You should support your claims using descriptive statistics such the mean rating for different groups of movies or correlation coefficients

No need to use this notebook for your report - you can start a new ‘clean’ one without my notes in.

You might even like to start two notebooks - one for rough work (you experimenting with plotting the data, and saving any analyses you want to discuss with you tutor) and one for your final report.

Set up Python libraries#

As usual, run the code cell below to import the relevant Python libraries

# Set-up Python libraries - you need to run this but you don't need to change it
import numpy as np
import matplotlib.pyplot as plt
import scipy.stats as stats
import pandas 
import seaborn as sns
sns.set_theme()
sns.set_style('whitegrid')

Import the data#

imdb=pandas.read_csv('https://raw.githubusercontent.com/jillxoreilly/StatsCourseBook/main/data/imdb.csv')
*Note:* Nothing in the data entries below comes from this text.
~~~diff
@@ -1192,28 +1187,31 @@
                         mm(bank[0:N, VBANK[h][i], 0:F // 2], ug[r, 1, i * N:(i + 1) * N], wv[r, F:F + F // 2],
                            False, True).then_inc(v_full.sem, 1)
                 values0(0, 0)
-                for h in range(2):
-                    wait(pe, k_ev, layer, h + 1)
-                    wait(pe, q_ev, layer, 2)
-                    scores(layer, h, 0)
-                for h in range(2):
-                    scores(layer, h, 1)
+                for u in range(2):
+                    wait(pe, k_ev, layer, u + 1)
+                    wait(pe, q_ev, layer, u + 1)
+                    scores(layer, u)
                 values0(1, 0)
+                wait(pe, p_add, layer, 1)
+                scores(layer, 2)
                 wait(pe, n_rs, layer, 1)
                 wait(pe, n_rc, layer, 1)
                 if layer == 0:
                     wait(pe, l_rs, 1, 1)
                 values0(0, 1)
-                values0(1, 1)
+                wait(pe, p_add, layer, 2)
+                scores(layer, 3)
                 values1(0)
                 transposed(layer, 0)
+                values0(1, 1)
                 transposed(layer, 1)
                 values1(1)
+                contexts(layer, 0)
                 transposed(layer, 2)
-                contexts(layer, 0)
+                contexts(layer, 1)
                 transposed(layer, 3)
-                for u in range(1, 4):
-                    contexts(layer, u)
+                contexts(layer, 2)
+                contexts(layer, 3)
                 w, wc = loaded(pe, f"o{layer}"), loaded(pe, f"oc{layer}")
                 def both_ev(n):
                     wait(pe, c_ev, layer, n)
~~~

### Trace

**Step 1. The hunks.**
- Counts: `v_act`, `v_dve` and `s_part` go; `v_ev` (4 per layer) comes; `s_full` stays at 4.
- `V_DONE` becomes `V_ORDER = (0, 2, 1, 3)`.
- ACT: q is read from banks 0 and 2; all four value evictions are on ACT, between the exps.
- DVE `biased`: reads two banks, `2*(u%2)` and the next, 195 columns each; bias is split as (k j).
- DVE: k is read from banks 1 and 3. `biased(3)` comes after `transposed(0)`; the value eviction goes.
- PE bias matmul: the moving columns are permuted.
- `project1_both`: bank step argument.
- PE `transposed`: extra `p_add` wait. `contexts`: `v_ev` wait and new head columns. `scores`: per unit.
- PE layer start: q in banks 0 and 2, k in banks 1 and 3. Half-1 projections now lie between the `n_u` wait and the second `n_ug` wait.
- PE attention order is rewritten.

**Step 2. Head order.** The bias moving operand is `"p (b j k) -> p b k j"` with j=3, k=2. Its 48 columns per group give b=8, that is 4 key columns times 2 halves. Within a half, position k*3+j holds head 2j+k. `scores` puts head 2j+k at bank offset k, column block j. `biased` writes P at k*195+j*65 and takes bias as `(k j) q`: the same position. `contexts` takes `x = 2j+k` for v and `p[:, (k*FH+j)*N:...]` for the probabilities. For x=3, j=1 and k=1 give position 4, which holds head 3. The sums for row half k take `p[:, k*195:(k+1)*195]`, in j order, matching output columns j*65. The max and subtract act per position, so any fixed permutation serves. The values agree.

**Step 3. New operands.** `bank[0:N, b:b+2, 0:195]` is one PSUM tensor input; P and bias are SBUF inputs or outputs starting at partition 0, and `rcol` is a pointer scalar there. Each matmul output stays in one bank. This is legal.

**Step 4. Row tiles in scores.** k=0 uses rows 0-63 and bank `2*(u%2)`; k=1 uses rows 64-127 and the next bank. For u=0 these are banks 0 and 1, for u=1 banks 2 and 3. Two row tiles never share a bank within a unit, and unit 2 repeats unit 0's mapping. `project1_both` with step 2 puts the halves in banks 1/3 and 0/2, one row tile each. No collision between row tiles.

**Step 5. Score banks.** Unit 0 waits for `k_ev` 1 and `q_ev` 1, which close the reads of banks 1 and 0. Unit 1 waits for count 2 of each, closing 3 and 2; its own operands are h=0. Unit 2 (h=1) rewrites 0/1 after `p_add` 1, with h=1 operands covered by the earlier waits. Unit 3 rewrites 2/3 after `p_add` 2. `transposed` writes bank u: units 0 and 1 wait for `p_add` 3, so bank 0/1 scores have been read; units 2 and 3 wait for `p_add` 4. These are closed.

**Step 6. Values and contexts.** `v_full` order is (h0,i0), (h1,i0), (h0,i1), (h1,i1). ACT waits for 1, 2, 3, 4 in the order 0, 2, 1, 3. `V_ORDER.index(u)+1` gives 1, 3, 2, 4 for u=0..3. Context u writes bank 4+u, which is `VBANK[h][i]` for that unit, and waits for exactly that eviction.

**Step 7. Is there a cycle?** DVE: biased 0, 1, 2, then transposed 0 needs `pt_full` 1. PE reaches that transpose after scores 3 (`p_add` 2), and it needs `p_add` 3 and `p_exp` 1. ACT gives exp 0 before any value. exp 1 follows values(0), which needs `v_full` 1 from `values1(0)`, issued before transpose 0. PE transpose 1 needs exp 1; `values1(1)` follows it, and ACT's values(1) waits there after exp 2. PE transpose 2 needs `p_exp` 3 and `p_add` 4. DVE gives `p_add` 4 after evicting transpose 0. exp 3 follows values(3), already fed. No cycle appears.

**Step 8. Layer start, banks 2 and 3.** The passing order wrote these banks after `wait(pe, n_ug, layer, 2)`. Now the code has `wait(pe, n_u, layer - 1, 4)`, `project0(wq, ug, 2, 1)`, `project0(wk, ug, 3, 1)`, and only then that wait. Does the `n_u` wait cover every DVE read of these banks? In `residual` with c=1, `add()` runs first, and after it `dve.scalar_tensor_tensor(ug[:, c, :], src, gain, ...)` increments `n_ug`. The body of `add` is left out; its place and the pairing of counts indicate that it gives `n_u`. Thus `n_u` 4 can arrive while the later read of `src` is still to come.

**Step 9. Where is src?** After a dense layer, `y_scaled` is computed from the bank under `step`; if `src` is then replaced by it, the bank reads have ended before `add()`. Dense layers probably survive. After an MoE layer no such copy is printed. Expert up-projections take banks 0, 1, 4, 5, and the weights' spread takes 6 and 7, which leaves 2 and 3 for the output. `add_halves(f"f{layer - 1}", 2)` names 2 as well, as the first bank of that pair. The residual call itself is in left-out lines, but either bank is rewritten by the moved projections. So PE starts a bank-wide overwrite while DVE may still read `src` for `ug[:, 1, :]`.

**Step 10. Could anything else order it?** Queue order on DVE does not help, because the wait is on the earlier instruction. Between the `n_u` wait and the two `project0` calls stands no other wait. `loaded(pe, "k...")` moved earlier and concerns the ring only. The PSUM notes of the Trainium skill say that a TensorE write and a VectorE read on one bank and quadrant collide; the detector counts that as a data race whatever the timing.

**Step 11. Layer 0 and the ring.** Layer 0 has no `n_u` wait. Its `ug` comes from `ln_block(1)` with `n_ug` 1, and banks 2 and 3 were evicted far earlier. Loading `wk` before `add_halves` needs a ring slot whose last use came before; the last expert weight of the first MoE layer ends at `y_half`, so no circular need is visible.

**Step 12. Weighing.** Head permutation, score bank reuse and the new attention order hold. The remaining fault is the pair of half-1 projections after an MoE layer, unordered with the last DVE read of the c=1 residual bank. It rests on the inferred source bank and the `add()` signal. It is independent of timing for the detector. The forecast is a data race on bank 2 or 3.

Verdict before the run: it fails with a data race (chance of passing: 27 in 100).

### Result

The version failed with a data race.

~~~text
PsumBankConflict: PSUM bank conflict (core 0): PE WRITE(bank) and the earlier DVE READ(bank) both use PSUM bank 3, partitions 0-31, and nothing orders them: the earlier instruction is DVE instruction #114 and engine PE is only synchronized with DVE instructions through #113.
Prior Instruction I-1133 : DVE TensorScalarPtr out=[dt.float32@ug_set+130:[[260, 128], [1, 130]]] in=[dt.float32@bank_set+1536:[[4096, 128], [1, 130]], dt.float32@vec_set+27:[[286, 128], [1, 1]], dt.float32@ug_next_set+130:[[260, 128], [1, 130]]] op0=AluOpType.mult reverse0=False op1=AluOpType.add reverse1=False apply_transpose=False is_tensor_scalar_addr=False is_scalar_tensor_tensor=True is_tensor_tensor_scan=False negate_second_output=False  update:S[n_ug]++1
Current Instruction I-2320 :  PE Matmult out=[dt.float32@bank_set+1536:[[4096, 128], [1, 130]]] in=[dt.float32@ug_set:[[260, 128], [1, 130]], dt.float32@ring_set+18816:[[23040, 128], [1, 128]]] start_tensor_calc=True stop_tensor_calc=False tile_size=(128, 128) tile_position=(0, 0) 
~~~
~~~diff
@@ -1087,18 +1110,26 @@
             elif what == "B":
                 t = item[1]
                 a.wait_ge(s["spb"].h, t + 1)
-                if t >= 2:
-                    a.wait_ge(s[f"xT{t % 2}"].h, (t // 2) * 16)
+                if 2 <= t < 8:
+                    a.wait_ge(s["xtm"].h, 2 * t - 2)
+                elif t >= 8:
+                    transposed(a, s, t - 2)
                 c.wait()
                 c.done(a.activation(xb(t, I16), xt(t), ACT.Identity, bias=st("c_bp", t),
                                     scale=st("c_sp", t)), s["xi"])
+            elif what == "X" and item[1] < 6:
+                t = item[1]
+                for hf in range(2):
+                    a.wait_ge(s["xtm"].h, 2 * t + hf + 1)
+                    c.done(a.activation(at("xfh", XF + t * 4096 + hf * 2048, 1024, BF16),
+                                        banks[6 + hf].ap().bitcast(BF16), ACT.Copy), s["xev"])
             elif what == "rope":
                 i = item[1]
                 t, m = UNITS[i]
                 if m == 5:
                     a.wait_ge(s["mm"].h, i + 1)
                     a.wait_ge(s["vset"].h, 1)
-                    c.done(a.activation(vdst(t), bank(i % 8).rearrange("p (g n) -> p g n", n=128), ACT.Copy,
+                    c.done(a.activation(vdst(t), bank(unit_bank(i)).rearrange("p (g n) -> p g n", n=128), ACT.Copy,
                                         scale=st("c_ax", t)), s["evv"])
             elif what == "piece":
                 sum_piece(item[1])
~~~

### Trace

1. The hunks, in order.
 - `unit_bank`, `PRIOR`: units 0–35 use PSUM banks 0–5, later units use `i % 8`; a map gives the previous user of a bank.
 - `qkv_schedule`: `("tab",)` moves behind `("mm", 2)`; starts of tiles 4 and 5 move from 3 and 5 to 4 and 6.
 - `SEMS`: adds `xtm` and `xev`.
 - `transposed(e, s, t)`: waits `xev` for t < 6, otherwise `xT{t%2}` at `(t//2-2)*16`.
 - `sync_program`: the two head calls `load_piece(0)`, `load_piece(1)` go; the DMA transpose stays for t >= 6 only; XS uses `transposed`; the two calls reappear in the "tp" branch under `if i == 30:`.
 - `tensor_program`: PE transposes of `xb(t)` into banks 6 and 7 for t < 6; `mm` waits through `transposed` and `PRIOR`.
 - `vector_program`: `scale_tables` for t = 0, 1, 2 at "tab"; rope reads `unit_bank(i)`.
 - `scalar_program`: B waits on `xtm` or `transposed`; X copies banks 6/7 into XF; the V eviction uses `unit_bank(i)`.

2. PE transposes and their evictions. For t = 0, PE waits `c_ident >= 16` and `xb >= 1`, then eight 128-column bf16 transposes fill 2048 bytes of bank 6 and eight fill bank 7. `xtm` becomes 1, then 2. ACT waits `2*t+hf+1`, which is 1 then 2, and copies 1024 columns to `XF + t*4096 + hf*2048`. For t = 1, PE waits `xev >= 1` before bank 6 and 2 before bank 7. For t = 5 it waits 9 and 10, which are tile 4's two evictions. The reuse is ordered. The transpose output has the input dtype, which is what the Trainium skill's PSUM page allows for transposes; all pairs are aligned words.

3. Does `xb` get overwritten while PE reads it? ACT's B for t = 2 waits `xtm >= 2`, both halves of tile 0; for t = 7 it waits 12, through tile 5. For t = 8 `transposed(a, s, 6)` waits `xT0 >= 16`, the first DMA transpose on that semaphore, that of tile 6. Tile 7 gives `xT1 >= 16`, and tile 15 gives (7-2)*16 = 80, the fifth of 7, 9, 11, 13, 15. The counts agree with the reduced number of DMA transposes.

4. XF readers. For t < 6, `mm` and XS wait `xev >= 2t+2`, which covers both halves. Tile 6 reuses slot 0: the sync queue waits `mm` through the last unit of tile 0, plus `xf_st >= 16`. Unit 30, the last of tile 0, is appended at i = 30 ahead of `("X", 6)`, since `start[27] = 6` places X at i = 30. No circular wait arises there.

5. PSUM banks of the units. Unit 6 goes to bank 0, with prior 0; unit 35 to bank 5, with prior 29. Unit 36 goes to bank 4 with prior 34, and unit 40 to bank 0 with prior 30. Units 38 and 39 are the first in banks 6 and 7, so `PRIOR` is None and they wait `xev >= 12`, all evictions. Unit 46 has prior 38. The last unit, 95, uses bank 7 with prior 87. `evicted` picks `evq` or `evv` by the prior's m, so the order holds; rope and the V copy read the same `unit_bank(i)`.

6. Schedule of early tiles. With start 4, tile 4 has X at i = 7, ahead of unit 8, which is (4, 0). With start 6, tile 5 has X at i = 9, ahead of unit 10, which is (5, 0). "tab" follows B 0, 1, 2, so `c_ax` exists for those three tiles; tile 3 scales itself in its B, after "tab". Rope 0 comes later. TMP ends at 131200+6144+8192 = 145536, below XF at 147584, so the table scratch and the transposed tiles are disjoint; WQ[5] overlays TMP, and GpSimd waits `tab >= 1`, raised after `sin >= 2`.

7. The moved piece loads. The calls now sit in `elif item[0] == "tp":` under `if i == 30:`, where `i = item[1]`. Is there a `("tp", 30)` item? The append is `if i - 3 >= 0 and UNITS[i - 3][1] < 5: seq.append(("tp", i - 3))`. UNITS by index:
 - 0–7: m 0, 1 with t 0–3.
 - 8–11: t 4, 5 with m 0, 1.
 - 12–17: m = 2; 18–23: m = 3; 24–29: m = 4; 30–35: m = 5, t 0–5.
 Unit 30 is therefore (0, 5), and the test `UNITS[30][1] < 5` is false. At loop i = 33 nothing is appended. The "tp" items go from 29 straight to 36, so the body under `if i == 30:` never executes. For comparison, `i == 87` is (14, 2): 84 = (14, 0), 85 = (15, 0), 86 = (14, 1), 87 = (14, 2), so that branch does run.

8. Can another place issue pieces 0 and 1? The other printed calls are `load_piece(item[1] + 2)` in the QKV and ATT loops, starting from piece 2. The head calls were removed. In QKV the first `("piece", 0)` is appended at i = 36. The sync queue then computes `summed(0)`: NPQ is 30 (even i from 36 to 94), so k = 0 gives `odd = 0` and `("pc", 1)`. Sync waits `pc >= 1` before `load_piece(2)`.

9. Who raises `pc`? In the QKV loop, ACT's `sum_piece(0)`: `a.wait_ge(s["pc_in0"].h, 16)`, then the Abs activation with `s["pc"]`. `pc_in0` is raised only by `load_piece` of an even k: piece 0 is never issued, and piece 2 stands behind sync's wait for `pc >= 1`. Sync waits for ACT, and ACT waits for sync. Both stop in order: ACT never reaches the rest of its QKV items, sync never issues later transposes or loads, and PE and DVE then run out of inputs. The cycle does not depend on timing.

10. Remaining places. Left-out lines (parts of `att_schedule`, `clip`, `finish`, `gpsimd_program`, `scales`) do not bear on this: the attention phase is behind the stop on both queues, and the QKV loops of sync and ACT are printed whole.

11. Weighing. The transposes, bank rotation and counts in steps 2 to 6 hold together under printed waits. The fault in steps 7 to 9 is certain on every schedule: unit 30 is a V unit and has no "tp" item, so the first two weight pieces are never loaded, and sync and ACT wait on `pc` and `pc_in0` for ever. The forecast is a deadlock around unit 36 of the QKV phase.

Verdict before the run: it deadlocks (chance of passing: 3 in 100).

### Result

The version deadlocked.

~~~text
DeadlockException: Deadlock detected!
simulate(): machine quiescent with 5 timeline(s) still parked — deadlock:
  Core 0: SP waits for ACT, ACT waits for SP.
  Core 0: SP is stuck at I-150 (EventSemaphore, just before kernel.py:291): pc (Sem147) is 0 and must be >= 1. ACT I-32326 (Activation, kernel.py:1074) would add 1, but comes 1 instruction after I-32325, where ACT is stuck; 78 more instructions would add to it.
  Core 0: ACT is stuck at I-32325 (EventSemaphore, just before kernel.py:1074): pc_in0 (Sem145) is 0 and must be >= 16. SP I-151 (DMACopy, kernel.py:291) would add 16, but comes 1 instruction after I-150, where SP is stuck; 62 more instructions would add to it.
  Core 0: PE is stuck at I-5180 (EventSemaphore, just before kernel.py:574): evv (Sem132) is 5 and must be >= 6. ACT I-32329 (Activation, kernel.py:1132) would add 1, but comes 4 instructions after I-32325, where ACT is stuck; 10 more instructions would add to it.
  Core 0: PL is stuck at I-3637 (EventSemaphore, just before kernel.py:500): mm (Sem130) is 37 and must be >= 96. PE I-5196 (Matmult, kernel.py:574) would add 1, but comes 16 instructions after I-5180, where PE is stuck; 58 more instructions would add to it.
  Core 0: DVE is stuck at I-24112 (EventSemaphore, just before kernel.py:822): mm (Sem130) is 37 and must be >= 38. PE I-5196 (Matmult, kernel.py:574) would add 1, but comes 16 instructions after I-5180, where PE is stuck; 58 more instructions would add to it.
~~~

# get only the movies (ignoring TV shows)
movies=imdb[imdb['Type']=='Film']
movies
Name Date Rating Votes Genre Duration Type Certificate Episodes Nudity Violence Profanity Alcohol Frightening
0 No Time to Die 2021 7.6 107163.0 Action, Adventure, Thriller 163.0 Film PG-13 NaN Mild Moderate Mild Mild Moderate
1 The Guilty 2021 6.3 64375.0 Crime, Drama, Thriller 90.0 Film R NaN NaN NaN Severe NaN Moderate
2 The Many Saints of Newark 2021 6.4 27145.0 Crime, Drama 120.0 Film R NaN Moderate Severe Severe Moderate Moderate
3 Venom: Let There Be Carnage 2021 6.4 30443.0 Action, Adventure, Sci-Fi 97.0 Film PG-13 NaN NaN Moderate Moderate Mild Moderate
4 Dune 2021 8.3 84636.0 Action, Adventure, Drama 155.0 Film PG-13 NaN NaN Moderate NaN Mild Moderate
... ... ... ... ... ... ... ... ... ... ... ... ... ... ...
6173 The Human Centipede II (Full Sequence) 2011 3.8 37492.0 Horror 91.0 Film Not Rated NaN Severe Severe Severe Mild Severe
6174 Double Indemnity 1944 8.3 150448.0 Crime, Drama, Film-Noir 107.0 Film Passed NaN NaN Mild NaN Mild Mild
6175 Before the Devil Knows You're Dead 2007 7.3 100668.0 Crime, Drama, Thriller 117.0 Film R NaN Severe Moderate Severe Severe Severe
6176 Queen Bees 2021 6.0 887.0 Comedy, Drama, Romance 100.0 Film PG-13 NaN NaN NaN Mild Moderate NaN
6177 Death Race 2008 6.3 203578.0 Action, Sci-Fi, Thriller 105.0 Film R NaN Mild Severe Severe Mild Moderate

4446 rows × 14 columns

Where to start?#

Here are some myths (or truths?) for you to investigate to get you started

  1. Movies are getting worse over time
  2. Longer movies are better
    • As well as investigating the general relationship, can you find some points of interest - for example, name cases of long movies that were also bad (certainly to be avoided!)? Are there any surprisingly long movies in the dataset? What about those that were short but sweet?
  3. More nudity makes for a highly rated movie
  4. Movies rated 15 are the worst!
    • To do this you will need to create a new column converting the US and international certificates into their closest UK equivalent - U,PG,12,15 or 18
  5. Straight-to-TV movies have lower ratings than those shown in cinemas
    • The straight-to-TV movies have certificates beginning in 'TV'
  6. Popular movies are better (you can use the number of votes as a measure of popularity of a movie, since people should only vote if they watched it - you may like to comment on whether this is a reasonabble measure of popularity or whether it may be biased)

Examples:#

Here are a couple of examples to get you started:

Example 1: Are movies getting worse over time?#

According to IMDb raters, yes they are. Or to be more accurate, the number of low-rated movies increased over time, whilst a steady flow of high rated movies was also maintained.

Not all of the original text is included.